The kinds of cholesterol and triglyceride numbers Tony had are common among her teenage patients – and very worrisome. “The heart attacks that occur in adulthood have their roots very young. So these kids who have high cholesterol are starting the disease process that is very, very difficult to reverse.”
And she says, the longer a kid is too heavy, the harder it is for them to shed the weight. “I think that that’s a myth that a lot of people are living with,” she says. “[They think] oh, they’ll grow out of it, I looked like that when I was a child; Uncle Teddy looked like my child does now, and they’re fine.”

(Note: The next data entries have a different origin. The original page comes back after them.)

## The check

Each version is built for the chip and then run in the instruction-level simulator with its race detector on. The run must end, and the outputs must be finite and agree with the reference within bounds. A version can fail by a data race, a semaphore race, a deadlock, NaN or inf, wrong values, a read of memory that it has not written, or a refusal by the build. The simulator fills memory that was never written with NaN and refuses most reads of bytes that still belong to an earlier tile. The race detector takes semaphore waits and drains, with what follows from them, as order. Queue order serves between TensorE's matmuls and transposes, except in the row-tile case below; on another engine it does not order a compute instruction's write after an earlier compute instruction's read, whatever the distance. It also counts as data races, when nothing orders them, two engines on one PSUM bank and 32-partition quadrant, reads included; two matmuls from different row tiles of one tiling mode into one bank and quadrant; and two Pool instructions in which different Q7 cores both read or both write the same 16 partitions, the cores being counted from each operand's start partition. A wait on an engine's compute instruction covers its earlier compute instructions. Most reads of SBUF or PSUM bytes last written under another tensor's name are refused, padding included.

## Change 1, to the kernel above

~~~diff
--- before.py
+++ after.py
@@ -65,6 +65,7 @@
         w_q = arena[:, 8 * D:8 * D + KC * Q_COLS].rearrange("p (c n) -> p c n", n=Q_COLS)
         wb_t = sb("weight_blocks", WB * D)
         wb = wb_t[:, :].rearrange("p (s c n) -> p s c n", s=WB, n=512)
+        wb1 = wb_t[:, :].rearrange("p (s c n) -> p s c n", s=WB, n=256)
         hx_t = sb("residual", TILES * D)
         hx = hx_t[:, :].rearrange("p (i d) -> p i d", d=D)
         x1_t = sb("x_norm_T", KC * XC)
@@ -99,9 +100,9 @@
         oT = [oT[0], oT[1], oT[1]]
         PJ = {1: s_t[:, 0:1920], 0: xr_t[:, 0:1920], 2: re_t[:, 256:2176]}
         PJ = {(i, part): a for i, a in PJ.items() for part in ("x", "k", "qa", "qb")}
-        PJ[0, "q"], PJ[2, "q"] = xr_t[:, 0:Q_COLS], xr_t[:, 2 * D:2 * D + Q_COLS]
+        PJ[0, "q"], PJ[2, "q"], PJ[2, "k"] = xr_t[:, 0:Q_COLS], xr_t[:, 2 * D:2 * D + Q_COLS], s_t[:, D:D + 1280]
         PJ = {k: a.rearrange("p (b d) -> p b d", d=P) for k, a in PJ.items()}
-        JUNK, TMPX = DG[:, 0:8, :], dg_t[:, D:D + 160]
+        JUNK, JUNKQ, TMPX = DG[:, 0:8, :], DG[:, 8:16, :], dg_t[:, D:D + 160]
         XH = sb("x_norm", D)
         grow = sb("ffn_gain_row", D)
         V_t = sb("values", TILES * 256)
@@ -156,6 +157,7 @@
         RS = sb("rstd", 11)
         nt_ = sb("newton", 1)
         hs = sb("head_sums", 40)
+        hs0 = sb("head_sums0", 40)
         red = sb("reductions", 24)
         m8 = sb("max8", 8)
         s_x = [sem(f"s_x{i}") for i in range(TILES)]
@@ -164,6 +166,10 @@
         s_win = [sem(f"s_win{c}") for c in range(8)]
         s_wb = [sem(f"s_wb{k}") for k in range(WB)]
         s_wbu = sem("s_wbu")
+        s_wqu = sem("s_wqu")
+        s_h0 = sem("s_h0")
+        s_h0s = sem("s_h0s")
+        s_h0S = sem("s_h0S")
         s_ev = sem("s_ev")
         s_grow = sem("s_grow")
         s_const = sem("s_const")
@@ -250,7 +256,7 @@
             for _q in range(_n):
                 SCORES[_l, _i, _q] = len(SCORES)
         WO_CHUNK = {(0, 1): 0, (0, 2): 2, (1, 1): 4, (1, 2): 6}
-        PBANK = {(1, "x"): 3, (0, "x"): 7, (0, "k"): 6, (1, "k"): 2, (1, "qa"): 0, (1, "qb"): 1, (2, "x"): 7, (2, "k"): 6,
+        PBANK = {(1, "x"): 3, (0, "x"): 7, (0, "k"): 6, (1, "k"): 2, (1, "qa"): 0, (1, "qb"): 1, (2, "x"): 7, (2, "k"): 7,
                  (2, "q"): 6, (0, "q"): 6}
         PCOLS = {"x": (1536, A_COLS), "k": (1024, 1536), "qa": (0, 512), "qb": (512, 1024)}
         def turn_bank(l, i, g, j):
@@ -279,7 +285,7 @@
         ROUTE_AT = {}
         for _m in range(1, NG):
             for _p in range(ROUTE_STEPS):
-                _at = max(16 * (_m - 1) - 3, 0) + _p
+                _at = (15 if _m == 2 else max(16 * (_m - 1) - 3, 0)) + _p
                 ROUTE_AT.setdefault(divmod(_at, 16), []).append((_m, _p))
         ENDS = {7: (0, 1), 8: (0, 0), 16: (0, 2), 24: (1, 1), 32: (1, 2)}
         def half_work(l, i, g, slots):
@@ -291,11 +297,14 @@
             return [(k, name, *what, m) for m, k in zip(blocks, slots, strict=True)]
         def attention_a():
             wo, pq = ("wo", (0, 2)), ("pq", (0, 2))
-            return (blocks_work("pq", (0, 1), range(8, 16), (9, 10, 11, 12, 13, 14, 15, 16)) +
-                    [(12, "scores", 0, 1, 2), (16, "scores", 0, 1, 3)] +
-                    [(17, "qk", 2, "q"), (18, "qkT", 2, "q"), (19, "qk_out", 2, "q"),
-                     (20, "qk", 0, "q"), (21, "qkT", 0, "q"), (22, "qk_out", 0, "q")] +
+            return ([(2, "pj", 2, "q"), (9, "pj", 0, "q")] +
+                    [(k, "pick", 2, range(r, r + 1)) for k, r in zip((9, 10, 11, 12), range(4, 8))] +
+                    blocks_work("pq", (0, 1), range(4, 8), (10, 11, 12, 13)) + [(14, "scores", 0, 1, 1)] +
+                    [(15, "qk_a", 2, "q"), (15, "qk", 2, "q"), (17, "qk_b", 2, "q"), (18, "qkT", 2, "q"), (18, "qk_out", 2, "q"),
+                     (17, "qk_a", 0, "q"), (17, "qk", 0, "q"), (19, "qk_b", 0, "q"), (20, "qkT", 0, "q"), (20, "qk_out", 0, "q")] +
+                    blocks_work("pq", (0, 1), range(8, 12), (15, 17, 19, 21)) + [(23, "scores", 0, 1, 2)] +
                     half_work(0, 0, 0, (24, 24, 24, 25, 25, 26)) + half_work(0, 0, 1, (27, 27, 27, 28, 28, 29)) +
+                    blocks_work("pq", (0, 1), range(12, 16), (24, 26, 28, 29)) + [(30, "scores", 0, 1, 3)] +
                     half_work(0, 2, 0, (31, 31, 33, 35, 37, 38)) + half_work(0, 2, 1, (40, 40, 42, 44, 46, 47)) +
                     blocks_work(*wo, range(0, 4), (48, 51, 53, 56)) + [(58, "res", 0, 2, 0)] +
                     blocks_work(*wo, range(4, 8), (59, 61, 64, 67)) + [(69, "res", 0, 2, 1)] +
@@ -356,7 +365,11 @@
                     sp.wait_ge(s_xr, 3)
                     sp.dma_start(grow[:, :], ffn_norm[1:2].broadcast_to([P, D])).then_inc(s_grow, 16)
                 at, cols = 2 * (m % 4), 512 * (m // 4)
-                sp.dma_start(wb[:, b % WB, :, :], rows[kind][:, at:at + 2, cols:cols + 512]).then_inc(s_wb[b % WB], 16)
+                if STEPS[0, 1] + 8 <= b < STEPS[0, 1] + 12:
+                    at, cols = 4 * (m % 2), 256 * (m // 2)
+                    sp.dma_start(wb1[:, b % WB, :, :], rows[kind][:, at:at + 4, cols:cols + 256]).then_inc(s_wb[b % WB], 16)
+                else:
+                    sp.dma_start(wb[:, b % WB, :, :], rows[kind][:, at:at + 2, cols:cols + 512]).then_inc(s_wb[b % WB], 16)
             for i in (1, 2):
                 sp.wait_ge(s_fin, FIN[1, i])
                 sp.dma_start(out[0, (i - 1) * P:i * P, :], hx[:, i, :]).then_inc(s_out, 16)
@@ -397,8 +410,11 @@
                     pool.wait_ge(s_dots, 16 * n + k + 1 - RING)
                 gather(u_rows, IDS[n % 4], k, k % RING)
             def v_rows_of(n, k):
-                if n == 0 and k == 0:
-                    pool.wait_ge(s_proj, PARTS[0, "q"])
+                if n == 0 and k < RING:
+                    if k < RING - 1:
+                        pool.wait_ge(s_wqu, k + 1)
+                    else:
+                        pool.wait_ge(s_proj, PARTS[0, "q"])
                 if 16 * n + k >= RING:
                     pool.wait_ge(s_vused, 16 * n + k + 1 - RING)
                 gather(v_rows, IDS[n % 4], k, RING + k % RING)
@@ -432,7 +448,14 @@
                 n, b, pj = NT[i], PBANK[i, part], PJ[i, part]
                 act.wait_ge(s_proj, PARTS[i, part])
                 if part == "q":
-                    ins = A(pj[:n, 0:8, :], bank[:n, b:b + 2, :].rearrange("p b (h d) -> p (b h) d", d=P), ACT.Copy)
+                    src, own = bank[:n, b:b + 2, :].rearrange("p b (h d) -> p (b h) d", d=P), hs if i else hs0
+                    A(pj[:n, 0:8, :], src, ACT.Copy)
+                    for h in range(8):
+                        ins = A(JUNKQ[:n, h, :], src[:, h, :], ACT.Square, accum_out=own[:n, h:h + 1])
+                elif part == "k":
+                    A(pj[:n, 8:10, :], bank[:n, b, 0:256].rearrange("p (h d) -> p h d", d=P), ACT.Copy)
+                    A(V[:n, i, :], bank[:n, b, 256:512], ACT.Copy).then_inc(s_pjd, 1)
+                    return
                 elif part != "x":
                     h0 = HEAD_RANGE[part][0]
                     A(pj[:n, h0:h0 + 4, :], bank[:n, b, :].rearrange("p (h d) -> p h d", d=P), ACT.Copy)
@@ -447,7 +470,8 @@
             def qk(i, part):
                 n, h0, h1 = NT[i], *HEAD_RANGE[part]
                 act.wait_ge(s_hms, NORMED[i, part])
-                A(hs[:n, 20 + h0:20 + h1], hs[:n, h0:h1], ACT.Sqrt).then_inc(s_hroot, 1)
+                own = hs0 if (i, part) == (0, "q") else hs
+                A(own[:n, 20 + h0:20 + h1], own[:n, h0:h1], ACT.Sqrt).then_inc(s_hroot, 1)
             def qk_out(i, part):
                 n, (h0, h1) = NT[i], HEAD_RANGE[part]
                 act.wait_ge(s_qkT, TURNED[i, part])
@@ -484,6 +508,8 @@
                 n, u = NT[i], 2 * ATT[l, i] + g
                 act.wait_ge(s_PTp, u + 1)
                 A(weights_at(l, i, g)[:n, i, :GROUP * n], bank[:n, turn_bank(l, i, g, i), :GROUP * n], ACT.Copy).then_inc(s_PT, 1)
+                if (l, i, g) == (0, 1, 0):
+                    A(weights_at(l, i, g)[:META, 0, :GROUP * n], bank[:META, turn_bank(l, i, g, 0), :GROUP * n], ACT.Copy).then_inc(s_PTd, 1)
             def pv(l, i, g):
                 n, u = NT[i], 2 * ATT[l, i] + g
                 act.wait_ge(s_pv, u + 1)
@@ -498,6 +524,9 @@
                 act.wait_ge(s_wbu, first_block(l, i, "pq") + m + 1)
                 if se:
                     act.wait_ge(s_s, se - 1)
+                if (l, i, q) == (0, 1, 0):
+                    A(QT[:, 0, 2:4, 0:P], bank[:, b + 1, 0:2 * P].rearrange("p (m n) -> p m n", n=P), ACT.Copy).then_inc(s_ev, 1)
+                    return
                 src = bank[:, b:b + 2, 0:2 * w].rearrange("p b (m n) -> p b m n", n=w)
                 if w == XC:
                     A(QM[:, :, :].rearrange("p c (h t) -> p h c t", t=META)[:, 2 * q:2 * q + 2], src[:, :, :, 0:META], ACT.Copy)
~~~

She says that’s just not true. Parents, she says, need to know that these are the kids who end up with diabetes now and heart attacks in their forties.
Intuitively, the first step Tony took was one that research shows helps people lose weight. He called a good friend. For Tony, it was a girl named Kendall. “I was like she, she would be happy to help me through this,” he says. “I called her up and said we’re going to the supermarket, and we’re gonna get gym memberships, and she was like, OK! Let’s go! She helped. She was extremely happy to do it.”
A nutritionist helped Tony learn how to eat. He and Kendall went to the gym together, five days a week.
“I would jog one to two miles every time and I would do two miles on the bike,” he says. “Which isn’t a lot but when I was so heavy and I had changed my eating habits so drastically, and I was finding ways to make lettuce taste good, finding ways to make plain yogurt taste better, the mix of those two things, I would come home one night, sleep, wake up the next morning and see that I’d lost four pounds.”
That kind of weight loss kept him going. In less than a year, Tony lost 85 pounds – and he grew two inches.
The transformations in his life went far beyond his size.
“I was a lot more self-confident, I made a lot more friends,” he says. “I started getting involved in a lot more organizations.”
The yearbook, Key Club, Scrabble Club, the Actor’s Guild….even his grades improved. After he lost weight, he says, “I was very happy. I was a very happy kid.”
Today he is lean, bespectacled – just another college kid wearing red sneakers and hauling a backpack.
He has to watch what he eats. Which isn’t easy to do in the gourmet confines of the UNH dining hall.
But you’d never know that Tony was ever “that fat kid.”
And, of course – that’s just the way he likes it.